I can definitely look into that.
Right now, I'm just attempting to quantize the model. I couldn't figure out how to do it via the CLI, so I'm tinkering around.
Using the ONNX library is a struggle for me.
I can definitely look into that.
The quickest way (i.e., without exporting) would be to use the onnx
library directly and modify the necessary nodes. I can try outline what I'd do if it can help you:
- Following the docs, https://github.com/microsoft/onnxruntime/blob/main/docs/ContribOperators.md#commicrosoftgroupqueryattention
qk_output : int
Output values of QK matrix multiplication before (1) or after (2) softmax normalization. Default value is 0 (don't output).

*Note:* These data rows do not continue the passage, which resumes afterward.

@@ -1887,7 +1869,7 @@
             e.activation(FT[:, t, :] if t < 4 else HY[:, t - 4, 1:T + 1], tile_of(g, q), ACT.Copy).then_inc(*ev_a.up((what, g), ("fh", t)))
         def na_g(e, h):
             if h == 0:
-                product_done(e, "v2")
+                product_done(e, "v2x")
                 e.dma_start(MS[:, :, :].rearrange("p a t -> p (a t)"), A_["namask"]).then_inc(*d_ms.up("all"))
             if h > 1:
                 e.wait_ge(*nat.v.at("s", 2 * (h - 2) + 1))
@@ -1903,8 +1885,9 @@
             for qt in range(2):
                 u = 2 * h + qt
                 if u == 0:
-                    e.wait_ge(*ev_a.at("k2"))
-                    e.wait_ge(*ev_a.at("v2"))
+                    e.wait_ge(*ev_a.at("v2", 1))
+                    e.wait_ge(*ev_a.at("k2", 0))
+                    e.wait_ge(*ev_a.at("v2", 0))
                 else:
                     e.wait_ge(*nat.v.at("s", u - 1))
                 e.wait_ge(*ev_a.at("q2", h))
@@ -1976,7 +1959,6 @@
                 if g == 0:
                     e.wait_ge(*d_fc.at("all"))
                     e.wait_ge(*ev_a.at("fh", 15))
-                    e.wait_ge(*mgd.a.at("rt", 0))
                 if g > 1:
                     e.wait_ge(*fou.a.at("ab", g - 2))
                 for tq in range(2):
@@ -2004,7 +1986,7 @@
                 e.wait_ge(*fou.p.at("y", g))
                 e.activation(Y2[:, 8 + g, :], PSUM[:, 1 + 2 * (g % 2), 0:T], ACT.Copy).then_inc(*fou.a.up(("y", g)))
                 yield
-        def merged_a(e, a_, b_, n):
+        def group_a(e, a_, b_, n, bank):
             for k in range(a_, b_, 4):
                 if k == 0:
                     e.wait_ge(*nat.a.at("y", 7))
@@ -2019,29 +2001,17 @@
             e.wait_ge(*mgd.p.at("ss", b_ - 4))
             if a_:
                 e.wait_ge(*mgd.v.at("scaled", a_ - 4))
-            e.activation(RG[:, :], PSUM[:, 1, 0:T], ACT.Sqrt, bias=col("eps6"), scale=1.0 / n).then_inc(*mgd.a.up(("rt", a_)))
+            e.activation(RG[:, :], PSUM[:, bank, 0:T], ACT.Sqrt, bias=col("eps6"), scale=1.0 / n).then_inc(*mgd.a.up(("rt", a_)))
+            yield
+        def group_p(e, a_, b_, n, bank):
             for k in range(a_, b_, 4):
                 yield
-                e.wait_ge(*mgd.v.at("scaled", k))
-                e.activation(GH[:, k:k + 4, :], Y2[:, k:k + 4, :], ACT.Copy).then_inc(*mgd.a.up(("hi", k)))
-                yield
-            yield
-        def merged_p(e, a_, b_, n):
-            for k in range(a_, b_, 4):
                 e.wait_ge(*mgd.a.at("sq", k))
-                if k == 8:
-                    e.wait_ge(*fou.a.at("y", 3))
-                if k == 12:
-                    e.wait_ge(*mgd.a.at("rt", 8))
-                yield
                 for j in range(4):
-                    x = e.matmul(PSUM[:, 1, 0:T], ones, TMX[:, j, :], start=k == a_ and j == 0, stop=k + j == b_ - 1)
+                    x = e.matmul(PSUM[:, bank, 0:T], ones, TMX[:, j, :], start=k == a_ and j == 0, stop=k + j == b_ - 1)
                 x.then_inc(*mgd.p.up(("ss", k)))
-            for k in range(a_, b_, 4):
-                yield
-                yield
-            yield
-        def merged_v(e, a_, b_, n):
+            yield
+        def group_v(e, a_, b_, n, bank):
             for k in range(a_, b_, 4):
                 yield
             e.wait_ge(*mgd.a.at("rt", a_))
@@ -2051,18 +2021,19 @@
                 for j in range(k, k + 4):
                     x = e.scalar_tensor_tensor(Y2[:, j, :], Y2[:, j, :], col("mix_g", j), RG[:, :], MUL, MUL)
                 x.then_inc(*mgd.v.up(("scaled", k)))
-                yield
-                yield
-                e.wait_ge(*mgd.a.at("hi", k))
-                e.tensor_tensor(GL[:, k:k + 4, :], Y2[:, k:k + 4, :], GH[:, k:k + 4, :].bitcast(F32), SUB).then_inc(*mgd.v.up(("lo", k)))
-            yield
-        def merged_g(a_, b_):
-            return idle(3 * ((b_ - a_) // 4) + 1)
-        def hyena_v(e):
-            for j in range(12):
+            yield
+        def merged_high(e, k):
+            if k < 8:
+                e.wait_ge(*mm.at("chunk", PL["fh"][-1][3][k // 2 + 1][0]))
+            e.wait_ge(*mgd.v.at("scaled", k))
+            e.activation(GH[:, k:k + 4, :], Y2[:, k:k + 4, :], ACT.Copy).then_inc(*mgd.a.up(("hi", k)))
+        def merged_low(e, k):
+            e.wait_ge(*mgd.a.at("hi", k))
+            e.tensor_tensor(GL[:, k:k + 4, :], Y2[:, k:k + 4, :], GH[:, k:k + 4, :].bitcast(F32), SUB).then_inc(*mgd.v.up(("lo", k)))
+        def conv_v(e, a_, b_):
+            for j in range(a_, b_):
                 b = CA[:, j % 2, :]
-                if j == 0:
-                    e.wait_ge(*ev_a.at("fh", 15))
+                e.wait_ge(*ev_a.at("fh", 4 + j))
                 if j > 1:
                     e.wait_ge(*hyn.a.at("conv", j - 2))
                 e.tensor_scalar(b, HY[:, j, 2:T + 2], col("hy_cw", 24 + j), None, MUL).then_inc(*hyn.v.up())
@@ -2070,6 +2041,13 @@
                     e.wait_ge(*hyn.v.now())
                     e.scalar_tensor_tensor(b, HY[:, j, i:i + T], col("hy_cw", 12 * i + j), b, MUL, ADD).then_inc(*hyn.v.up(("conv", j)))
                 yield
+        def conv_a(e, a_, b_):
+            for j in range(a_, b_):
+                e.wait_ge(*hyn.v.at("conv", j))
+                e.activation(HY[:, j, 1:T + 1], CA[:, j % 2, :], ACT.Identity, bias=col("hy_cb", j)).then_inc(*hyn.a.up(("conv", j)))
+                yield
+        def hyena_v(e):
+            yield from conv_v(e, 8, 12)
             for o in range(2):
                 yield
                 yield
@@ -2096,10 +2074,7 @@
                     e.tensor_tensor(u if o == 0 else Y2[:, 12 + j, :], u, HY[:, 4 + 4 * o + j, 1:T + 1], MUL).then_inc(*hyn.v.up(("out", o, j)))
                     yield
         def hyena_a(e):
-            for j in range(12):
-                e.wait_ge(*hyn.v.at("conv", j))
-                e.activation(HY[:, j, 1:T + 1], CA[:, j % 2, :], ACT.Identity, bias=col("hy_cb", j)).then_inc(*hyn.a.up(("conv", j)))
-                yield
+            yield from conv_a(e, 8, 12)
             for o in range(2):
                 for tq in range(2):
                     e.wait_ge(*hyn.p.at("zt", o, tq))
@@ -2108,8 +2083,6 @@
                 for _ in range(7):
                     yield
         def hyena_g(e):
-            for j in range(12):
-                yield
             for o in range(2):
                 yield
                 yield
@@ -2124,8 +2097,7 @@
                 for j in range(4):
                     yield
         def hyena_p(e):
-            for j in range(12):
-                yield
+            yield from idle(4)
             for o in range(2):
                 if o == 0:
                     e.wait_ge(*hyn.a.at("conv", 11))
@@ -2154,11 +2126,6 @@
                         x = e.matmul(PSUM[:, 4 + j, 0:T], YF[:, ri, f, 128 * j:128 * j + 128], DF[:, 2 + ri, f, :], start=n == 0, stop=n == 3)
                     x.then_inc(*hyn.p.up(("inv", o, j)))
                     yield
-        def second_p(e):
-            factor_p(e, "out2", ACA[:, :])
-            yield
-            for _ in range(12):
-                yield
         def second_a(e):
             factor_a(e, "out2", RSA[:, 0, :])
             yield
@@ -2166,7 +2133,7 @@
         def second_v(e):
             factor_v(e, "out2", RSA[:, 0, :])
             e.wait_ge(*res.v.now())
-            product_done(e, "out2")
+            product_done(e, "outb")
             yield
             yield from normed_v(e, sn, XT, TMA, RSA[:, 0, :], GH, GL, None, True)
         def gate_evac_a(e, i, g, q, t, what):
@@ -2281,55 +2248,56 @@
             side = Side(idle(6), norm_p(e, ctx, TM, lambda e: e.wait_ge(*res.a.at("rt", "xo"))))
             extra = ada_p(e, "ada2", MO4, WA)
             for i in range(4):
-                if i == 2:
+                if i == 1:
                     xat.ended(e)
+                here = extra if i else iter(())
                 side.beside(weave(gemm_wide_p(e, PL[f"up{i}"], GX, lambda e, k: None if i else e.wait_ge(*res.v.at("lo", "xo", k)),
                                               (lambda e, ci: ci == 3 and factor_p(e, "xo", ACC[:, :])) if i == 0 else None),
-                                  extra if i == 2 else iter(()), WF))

Modify each GroupQueryAttention node to use a value of 2 (assuming you want normalized scores) for qk_output
- You can then use the
output_qk
value
output_qk (optional) : T
Values of QK matrix multiplication, either before or after softmax normalization
- Add each of these output nodes to the list of model outputs,
graph.outputs
@Xenova
, I accidentally saved my ONNX conversion without the onnx_data
file.
Because of this, no one else will be able to run it. Trying to fix that now. (Edit: Fixed!)
If you could also create your own version (attentions/positions enabled, alongside quants), considering you're much more experienced in ONNX, I would greatly appreciate it. Or if you could check the code on the model README.md to see if I did well.